YOUR ASSIGNMENT: Return only the final portion of the entries: the line with "conv_mm(0, 512, 768, (2, 3, 4))" and every line after it, each one exact.

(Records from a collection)
>>>

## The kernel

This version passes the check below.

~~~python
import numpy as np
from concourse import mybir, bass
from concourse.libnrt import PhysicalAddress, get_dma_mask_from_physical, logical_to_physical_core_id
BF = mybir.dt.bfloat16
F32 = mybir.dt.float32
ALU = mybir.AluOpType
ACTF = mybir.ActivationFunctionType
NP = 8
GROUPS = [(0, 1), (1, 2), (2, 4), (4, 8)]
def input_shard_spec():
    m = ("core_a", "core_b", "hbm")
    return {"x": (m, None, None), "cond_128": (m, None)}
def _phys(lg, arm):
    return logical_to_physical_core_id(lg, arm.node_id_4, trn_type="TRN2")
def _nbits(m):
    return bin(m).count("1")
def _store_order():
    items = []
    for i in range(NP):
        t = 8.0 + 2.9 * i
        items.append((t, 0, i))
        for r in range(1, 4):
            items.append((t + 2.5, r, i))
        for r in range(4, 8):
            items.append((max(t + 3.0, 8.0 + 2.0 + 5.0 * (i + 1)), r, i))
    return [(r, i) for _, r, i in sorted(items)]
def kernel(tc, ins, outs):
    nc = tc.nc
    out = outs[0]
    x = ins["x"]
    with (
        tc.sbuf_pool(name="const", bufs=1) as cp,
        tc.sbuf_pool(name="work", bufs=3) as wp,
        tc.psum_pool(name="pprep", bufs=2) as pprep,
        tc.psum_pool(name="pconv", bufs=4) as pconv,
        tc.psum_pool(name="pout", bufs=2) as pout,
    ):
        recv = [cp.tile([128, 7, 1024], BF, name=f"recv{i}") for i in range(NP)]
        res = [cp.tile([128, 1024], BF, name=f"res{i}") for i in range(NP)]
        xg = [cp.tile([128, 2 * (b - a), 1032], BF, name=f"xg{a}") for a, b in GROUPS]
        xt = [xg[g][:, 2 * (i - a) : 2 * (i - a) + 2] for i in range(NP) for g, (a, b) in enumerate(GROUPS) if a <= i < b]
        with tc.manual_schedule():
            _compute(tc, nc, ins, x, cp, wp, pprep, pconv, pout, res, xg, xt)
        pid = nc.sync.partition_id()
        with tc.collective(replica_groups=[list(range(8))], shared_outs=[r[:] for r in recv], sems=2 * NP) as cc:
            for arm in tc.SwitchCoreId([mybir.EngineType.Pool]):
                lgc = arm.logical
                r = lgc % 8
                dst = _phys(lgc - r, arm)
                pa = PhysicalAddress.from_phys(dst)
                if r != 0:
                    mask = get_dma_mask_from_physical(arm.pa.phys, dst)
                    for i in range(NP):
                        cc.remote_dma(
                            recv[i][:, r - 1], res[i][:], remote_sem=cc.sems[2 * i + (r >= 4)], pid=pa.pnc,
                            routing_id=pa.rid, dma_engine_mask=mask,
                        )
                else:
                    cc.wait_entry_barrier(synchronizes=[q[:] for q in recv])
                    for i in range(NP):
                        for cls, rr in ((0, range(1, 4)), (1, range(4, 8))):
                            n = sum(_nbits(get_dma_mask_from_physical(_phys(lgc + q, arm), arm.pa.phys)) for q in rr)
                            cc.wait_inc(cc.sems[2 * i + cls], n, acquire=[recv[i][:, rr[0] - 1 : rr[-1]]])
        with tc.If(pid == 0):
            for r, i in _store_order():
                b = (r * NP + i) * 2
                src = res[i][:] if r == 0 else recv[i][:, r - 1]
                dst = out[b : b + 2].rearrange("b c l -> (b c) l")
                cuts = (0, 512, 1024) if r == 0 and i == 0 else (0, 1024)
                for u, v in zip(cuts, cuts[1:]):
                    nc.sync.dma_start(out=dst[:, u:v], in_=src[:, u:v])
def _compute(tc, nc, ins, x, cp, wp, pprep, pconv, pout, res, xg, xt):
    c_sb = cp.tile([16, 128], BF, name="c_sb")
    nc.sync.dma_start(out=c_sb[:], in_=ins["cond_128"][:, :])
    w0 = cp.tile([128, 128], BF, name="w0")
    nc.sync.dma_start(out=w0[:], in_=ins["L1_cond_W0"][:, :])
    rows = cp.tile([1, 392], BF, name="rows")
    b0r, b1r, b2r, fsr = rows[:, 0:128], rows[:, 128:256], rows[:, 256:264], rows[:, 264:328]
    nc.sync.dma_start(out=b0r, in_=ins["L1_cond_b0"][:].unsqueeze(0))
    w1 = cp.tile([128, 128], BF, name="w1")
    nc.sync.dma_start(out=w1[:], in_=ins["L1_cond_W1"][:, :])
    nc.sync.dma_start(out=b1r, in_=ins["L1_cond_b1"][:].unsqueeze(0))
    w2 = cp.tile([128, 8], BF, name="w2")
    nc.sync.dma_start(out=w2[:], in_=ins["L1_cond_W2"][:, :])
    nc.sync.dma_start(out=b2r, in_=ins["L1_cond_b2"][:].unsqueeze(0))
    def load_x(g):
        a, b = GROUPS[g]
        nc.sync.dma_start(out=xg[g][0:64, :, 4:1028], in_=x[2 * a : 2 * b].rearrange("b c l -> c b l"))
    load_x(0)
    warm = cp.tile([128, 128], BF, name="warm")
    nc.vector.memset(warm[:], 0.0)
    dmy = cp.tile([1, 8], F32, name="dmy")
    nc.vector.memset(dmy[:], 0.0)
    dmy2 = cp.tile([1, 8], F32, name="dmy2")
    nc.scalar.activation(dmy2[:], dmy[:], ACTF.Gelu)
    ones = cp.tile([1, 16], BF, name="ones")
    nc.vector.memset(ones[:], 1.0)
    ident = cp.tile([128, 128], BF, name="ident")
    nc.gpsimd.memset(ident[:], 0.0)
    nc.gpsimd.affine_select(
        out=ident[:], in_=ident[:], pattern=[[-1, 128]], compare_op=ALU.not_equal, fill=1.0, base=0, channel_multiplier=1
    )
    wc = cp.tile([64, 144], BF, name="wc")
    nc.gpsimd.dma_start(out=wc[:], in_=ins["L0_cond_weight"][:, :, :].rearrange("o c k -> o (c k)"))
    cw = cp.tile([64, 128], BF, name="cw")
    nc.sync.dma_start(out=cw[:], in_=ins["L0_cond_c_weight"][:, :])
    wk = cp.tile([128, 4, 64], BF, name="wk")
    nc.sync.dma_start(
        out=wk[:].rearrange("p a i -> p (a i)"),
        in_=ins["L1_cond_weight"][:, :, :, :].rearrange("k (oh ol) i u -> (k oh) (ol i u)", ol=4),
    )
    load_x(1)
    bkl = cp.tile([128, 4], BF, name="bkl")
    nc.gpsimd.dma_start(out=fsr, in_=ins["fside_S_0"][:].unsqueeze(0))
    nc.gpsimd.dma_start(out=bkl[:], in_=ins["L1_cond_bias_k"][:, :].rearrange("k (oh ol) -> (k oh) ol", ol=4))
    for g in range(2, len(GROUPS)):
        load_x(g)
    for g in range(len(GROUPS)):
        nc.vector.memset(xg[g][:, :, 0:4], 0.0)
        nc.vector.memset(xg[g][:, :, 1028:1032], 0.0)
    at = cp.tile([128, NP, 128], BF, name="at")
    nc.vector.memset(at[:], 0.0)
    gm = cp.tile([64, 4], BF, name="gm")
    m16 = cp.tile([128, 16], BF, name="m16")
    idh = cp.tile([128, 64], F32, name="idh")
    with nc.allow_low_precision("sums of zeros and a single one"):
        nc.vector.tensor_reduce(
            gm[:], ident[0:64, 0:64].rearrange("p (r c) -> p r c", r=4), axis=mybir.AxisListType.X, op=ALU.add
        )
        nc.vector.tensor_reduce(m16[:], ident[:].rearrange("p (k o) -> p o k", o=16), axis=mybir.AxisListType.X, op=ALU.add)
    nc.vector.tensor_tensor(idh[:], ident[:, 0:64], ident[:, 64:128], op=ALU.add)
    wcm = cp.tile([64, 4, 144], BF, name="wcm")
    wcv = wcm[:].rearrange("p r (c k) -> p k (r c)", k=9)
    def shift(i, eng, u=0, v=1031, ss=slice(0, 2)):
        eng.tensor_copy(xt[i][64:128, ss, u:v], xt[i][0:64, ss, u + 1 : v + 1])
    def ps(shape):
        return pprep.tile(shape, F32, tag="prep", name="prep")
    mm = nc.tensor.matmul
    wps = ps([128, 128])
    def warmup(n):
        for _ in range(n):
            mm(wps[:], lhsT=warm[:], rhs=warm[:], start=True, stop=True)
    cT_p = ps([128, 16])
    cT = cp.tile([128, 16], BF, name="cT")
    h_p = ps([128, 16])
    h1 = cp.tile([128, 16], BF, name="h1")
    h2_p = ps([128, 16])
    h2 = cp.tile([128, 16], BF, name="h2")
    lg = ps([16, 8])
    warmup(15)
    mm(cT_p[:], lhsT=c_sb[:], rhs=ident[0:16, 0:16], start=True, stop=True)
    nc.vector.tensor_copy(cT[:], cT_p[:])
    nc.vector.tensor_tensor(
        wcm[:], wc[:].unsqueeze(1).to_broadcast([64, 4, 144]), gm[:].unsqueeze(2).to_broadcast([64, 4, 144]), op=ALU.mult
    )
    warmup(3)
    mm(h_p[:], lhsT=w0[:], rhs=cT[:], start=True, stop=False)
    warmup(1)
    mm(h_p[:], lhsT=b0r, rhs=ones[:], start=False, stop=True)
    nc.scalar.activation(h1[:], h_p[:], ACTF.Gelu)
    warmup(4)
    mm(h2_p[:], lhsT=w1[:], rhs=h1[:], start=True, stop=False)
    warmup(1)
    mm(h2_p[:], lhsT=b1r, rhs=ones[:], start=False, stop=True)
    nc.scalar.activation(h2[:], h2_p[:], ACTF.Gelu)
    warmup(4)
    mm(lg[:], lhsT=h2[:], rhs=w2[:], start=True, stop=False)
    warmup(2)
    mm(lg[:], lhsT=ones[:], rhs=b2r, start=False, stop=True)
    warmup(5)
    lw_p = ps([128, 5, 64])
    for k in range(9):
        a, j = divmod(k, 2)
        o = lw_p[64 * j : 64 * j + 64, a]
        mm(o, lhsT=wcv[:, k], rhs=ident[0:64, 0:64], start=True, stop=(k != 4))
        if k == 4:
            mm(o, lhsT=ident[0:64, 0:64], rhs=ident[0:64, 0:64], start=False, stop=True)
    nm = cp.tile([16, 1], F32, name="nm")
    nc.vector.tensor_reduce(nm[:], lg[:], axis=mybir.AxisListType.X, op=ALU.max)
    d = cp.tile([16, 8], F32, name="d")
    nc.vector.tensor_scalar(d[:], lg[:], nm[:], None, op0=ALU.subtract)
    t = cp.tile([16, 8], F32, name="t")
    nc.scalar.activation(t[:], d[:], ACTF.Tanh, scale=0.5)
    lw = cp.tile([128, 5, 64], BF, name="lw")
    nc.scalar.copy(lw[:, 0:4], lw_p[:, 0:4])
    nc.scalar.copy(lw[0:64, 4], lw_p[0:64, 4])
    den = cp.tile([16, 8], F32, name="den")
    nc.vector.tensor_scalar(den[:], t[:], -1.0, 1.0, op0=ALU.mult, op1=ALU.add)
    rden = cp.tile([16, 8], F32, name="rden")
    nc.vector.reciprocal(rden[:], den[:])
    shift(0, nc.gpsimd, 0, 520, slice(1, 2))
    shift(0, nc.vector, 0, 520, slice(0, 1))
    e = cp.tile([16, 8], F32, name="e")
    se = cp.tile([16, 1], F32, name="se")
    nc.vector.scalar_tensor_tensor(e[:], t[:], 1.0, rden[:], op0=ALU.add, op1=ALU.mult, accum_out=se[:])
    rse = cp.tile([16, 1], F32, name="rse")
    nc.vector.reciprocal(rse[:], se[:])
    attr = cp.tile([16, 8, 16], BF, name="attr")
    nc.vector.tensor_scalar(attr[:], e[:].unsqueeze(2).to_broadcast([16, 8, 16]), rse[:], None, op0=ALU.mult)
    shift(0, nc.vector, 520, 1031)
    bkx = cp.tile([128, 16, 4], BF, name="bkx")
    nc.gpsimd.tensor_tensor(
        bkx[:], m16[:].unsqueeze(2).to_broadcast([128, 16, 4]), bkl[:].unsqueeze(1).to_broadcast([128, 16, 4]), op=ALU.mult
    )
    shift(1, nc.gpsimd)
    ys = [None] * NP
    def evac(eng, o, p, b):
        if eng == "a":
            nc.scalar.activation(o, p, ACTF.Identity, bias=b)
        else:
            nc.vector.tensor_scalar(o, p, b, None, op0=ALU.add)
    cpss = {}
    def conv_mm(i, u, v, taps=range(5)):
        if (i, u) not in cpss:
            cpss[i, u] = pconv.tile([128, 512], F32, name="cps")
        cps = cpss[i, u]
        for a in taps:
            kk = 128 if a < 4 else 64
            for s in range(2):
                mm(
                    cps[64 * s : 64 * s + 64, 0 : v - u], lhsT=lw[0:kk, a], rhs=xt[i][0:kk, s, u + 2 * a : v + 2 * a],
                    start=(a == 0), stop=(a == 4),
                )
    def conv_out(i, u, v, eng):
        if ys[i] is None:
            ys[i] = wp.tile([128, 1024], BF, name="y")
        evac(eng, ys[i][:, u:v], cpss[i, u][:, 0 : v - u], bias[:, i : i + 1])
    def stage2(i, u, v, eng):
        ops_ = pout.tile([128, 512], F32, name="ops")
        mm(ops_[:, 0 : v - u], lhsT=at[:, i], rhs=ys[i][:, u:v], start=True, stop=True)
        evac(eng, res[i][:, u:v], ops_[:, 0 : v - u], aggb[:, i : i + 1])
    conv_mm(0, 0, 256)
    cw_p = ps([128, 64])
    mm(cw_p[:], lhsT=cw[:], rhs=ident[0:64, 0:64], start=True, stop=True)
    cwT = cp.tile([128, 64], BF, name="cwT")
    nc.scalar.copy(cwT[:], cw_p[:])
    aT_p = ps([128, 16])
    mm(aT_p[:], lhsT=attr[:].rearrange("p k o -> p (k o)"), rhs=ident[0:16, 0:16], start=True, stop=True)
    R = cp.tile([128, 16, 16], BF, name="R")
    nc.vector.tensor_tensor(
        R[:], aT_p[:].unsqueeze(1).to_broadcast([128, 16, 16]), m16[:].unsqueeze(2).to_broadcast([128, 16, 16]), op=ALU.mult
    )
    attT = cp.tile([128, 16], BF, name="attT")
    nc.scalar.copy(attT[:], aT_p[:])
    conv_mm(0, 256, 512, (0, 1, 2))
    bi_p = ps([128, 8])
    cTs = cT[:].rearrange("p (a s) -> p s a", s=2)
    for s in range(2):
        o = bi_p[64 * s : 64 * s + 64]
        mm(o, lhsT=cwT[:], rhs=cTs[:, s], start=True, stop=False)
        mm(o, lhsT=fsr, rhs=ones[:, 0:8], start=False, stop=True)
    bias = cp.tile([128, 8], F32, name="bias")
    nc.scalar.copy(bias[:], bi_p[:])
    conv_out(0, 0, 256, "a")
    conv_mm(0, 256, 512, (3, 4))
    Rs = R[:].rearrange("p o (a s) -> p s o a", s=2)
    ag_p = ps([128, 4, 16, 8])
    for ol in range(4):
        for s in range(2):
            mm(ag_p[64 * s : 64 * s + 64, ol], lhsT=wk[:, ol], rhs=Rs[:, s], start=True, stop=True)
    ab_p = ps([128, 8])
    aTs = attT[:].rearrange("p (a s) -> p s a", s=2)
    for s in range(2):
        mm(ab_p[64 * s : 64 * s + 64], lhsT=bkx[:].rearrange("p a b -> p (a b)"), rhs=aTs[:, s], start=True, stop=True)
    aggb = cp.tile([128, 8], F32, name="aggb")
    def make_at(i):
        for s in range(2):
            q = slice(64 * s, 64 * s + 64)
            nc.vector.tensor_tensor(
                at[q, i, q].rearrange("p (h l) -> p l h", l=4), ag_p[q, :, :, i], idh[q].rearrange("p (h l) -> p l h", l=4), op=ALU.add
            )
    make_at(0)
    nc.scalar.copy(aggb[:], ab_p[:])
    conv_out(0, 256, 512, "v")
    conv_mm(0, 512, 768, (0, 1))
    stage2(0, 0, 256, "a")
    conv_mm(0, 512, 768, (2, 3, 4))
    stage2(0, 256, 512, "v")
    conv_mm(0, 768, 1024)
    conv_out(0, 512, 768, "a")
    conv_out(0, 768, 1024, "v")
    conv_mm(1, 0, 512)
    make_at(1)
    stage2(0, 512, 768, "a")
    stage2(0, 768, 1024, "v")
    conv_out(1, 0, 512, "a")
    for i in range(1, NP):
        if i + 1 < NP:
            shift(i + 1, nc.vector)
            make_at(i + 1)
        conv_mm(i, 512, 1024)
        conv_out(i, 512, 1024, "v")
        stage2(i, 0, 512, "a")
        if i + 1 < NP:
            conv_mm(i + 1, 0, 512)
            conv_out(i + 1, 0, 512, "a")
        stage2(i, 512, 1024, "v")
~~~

<<<

OUTPUT OF THE EXERCISE:
    conv_mm(0, 512, 768, (2, 3, 4))
    stage2(0, 256, 512, "v")
    conv_mm(0, 768, 1024)
    conv_out(0, 512, 768, "a")
    conv_out(0, 768, 1024, "v")
    conv_mm(1, 0, 512)
    make_at(1)
    stage2(0, 512, 768, "a")
    stage2(0, 768, 1024, "v")
    conv_out(1, 0, 512, "a")
    for i in range(1, NP):
        if i + 1 < NP:
            shift(i + 1, nc.vector)
            make_at(i + 1)
        conv_mm(i, 512, 1024)
        conv_out(i, 512, 1024, "v")
        stage2(i, 0, 512, "a")
        if i + 1 < NP:
            conv_mm(i + 1, 0, 512)
            conv_out(i + 1, 0, 512, "a")
        stage2(i, 512, 1024, "v")
~~~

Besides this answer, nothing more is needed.